◆ **What this task involves**
Among the records, how many lines carry the string "zlib"? Give that number with nothing added.

Source data
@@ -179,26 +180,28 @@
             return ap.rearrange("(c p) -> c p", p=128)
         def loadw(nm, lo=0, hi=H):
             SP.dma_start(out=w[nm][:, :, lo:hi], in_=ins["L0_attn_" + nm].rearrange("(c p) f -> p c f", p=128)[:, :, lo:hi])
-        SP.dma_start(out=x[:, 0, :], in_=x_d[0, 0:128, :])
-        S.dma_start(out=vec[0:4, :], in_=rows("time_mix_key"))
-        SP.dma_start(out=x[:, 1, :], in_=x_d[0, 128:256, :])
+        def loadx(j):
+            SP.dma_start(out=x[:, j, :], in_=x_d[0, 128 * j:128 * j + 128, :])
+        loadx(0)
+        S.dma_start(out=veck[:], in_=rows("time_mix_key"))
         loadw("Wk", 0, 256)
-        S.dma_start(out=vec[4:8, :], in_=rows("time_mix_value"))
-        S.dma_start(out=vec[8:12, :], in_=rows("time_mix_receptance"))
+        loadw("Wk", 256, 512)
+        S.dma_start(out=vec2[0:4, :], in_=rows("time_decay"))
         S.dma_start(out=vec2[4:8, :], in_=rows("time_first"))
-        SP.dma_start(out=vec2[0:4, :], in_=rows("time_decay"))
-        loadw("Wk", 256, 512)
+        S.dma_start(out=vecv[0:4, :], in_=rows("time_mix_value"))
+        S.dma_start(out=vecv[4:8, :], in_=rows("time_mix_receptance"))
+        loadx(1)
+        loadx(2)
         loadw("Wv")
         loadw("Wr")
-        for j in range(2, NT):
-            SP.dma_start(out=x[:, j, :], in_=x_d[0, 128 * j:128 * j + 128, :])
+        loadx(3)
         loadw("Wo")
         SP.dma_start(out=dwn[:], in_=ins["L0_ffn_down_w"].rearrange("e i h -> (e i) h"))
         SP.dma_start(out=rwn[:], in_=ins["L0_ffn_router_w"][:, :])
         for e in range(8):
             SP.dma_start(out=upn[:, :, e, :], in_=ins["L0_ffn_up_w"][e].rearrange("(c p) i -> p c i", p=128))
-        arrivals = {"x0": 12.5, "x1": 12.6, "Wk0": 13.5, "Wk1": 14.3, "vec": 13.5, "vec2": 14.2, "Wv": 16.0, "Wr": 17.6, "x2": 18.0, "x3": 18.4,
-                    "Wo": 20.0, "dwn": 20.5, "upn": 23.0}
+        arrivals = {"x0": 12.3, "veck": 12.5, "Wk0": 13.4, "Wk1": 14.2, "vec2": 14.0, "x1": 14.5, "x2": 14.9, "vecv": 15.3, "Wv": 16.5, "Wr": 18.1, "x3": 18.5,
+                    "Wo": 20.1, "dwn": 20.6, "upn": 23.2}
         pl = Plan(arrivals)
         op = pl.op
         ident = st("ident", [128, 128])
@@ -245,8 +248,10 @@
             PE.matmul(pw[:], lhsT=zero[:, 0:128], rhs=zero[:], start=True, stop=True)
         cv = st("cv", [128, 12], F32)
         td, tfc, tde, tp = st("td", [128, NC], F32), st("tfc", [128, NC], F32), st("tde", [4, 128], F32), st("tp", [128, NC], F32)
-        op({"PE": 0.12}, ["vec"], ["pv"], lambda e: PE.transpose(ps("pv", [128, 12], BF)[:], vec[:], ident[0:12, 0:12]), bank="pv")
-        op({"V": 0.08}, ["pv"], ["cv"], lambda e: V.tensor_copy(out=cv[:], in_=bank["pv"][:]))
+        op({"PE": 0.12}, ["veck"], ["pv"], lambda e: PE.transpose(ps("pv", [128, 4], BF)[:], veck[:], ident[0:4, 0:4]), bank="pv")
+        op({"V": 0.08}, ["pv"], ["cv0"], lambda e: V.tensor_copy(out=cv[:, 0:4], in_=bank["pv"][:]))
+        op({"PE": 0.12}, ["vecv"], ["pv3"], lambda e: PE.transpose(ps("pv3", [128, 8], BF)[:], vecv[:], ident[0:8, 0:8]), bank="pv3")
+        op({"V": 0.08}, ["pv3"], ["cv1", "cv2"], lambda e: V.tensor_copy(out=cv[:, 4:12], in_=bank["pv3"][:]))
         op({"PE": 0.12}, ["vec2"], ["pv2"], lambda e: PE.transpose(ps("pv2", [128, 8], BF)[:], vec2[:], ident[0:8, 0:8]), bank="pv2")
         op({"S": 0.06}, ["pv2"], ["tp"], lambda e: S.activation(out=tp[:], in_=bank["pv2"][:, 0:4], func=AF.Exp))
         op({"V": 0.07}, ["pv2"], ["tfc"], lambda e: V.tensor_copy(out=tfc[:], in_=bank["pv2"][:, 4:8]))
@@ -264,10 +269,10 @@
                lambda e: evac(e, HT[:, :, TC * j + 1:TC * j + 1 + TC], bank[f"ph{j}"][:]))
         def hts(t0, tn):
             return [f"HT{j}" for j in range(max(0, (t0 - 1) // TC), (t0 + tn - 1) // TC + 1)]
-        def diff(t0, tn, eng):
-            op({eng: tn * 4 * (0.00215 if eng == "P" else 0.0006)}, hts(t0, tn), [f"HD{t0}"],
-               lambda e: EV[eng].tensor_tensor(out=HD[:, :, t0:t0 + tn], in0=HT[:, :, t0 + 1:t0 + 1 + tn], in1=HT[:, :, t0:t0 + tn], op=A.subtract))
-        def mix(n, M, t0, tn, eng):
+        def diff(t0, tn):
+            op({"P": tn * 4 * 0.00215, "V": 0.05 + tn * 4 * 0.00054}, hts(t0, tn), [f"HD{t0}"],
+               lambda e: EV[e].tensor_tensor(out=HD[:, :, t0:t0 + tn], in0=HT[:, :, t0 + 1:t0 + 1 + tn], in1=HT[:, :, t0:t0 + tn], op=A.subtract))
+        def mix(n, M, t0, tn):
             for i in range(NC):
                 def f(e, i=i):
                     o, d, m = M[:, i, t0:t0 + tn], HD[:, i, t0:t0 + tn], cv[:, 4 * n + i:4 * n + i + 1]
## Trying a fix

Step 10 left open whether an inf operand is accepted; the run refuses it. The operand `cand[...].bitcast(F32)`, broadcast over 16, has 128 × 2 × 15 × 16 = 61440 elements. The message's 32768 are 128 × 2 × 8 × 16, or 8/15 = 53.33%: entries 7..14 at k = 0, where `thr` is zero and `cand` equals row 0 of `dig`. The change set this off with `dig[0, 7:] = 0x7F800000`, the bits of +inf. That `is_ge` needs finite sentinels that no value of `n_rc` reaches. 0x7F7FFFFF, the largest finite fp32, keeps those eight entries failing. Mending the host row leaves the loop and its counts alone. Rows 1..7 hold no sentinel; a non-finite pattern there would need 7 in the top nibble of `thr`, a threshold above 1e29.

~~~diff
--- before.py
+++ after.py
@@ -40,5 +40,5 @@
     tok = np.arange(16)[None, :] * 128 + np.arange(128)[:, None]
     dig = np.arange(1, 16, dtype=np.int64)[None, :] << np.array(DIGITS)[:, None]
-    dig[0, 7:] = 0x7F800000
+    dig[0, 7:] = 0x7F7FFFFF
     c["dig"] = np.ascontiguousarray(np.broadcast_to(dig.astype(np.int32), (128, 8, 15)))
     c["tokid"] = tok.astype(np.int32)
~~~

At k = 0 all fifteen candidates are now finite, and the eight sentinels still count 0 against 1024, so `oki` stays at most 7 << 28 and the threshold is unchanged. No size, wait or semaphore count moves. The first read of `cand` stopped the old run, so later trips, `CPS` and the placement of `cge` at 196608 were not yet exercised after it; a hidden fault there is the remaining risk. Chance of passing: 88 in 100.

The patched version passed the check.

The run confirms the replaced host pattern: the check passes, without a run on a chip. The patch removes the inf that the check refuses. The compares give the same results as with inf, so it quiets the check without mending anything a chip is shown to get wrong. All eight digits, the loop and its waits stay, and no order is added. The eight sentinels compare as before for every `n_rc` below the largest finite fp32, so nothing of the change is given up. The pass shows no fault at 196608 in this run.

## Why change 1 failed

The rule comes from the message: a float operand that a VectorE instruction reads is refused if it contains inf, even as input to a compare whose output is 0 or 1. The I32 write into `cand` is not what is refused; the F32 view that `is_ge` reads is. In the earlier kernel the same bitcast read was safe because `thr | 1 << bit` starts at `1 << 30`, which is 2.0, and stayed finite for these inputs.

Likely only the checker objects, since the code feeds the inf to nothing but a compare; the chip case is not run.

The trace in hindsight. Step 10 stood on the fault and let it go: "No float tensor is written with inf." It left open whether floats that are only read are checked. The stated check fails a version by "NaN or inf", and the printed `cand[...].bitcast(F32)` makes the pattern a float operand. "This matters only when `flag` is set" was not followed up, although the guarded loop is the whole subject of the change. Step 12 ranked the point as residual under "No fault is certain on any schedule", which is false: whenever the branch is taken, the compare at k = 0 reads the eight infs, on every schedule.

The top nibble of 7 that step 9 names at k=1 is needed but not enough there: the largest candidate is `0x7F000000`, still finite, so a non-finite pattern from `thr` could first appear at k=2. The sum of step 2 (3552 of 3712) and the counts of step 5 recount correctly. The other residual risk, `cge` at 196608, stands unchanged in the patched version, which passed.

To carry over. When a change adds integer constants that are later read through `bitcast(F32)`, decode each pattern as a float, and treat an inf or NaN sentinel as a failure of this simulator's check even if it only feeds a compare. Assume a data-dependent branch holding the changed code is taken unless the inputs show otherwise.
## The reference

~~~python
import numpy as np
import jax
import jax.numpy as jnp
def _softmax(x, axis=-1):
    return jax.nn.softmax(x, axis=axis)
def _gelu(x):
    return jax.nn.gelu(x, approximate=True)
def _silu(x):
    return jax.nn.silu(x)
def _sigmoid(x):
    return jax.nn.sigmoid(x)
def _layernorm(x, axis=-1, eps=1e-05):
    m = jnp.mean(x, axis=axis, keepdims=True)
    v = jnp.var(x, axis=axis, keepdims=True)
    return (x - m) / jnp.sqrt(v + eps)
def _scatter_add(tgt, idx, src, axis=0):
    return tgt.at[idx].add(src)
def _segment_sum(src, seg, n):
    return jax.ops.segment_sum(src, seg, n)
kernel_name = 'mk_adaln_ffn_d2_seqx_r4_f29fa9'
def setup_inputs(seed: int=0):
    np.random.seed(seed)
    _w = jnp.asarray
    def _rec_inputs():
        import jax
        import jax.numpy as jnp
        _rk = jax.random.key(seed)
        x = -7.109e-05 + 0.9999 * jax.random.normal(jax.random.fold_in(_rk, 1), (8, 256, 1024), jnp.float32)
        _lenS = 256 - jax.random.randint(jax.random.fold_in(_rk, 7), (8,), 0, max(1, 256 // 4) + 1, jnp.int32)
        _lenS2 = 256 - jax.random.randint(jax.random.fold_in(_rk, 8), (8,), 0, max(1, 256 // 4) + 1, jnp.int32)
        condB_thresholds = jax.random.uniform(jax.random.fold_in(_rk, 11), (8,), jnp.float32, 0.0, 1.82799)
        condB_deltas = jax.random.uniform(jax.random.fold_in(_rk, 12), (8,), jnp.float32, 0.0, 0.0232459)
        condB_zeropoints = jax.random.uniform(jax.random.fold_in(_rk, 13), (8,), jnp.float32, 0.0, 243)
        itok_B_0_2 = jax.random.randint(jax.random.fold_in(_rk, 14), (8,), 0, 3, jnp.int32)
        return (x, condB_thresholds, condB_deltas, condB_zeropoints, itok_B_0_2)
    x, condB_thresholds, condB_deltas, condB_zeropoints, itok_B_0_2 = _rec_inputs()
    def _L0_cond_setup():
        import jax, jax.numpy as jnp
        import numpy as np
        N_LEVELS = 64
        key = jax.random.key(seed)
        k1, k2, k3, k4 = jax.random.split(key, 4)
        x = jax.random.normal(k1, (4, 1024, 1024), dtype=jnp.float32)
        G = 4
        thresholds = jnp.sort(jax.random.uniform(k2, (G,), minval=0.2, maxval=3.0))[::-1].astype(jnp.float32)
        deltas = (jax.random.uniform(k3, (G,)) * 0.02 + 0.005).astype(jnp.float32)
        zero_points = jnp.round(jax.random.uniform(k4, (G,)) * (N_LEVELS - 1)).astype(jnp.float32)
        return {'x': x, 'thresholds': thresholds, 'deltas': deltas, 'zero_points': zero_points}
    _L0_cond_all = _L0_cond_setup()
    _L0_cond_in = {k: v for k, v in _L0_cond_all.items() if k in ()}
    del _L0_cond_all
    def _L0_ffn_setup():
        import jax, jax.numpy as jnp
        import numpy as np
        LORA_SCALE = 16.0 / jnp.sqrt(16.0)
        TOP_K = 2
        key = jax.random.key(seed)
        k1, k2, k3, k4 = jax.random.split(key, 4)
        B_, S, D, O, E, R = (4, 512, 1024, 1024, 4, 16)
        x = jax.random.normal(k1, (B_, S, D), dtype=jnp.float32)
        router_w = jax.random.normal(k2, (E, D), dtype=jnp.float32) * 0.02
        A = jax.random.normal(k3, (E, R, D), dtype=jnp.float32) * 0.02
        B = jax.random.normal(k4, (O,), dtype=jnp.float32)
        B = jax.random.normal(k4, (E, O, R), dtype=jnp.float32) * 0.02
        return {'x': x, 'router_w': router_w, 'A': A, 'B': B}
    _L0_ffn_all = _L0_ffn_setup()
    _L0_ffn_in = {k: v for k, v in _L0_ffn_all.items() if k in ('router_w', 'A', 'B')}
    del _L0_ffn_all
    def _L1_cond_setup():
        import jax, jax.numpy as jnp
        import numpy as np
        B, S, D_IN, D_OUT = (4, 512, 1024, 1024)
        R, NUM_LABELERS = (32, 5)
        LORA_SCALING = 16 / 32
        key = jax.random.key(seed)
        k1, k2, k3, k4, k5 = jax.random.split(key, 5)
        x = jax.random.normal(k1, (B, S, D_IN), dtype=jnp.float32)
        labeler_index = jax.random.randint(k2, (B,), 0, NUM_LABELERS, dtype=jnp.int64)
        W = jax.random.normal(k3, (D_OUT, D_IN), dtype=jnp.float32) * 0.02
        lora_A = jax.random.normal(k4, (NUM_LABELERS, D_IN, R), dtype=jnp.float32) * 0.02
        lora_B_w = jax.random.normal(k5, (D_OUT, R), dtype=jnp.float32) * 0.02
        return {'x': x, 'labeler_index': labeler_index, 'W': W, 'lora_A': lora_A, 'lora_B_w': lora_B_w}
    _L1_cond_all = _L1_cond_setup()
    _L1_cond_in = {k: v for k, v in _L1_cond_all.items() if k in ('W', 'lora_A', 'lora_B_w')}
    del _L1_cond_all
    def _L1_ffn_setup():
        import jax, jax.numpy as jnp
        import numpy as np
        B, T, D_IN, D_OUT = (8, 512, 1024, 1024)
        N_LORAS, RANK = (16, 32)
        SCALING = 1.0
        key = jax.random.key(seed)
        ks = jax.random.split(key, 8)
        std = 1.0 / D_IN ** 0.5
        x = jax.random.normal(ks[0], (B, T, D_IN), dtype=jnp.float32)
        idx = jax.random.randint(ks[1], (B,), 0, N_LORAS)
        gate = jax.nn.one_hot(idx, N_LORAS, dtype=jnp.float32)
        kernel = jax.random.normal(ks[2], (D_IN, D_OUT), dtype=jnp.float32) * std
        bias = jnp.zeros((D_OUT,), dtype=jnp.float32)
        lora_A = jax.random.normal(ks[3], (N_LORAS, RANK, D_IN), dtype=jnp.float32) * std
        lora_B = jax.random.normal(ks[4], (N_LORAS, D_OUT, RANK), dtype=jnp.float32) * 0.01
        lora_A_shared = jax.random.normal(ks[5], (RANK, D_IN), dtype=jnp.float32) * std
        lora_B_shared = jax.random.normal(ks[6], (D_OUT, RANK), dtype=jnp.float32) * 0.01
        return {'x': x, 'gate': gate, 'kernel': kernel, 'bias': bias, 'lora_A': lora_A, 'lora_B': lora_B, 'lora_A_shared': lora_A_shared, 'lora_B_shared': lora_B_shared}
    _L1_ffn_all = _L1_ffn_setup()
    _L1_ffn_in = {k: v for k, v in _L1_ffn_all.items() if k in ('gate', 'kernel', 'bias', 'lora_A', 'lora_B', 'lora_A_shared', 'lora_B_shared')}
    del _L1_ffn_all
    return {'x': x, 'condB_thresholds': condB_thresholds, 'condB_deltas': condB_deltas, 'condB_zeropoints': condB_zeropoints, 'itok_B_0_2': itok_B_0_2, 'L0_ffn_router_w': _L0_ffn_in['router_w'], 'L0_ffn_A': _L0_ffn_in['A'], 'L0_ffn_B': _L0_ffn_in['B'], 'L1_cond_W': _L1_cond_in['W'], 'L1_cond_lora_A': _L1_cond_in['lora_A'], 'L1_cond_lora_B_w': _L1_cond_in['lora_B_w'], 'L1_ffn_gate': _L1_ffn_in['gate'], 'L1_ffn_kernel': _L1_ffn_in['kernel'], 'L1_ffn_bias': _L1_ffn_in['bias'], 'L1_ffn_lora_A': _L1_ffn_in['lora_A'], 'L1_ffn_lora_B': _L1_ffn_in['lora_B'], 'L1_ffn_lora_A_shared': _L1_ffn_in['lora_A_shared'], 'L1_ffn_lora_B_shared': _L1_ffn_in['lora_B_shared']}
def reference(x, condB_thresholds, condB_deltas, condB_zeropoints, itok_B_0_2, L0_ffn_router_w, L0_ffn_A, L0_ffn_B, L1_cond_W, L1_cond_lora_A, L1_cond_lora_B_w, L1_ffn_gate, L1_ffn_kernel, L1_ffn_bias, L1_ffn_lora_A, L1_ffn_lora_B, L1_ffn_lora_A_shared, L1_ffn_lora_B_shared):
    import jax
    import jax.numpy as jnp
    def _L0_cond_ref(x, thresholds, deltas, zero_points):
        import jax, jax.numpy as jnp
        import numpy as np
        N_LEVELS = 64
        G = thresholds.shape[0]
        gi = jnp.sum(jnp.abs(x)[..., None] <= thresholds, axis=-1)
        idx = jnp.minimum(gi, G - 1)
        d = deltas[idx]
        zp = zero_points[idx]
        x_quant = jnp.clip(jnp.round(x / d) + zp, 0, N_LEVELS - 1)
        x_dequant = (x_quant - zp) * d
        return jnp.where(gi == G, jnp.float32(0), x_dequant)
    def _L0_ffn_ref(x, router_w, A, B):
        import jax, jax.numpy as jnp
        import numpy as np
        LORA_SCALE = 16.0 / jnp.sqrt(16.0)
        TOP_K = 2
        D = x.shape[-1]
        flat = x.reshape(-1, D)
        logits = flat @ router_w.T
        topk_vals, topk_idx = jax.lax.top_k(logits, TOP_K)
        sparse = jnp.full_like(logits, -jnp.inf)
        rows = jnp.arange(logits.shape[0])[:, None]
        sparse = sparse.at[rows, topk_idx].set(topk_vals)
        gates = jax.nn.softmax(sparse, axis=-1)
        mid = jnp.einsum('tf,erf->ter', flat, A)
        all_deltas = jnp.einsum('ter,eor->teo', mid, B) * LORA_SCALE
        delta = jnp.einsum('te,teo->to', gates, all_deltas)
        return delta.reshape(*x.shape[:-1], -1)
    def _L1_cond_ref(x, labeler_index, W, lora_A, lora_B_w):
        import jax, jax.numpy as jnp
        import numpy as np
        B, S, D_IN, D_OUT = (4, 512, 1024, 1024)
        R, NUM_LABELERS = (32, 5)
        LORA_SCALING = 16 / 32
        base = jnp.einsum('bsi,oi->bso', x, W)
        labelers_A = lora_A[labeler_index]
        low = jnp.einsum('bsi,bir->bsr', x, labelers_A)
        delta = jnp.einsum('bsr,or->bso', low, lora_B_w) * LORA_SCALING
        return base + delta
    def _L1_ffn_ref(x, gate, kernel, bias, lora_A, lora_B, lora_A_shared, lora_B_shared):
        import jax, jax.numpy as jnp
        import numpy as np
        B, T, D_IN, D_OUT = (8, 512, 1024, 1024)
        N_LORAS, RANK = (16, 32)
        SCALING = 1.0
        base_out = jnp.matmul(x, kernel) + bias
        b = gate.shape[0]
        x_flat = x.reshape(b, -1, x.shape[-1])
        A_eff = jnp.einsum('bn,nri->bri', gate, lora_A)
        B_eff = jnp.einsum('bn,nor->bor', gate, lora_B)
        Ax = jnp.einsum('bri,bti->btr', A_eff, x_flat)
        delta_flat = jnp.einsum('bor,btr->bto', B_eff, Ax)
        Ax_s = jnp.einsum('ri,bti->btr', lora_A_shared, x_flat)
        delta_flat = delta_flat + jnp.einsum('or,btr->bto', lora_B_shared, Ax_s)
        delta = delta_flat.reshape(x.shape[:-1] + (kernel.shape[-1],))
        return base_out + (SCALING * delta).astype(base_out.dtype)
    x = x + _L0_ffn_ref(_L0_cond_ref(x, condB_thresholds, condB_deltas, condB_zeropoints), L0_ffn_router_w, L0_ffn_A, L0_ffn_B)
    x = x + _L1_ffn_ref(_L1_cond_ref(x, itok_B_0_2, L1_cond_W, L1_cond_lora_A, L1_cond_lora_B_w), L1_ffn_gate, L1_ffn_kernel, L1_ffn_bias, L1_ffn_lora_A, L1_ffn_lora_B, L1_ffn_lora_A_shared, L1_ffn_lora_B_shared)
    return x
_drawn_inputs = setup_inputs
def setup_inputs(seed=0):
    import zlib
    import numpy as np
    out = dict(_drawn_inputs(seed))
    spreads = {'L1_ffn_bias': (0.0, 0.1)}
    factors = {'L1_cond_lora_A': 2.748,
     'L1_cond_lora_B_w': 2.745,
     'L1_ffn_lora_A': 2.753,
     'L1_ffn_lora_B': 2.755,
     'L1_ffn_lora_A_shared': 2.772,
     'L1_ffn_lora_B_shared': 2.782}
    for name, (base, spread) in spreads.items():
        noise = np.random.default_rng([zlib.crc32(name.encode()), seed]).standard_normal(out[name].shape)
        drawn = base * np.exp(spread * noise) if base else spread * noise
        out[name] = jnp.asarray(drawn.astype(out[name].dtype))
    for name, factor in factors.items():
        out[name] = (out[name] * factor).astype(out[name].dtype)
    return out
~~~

◆ **Response to the exercise**
2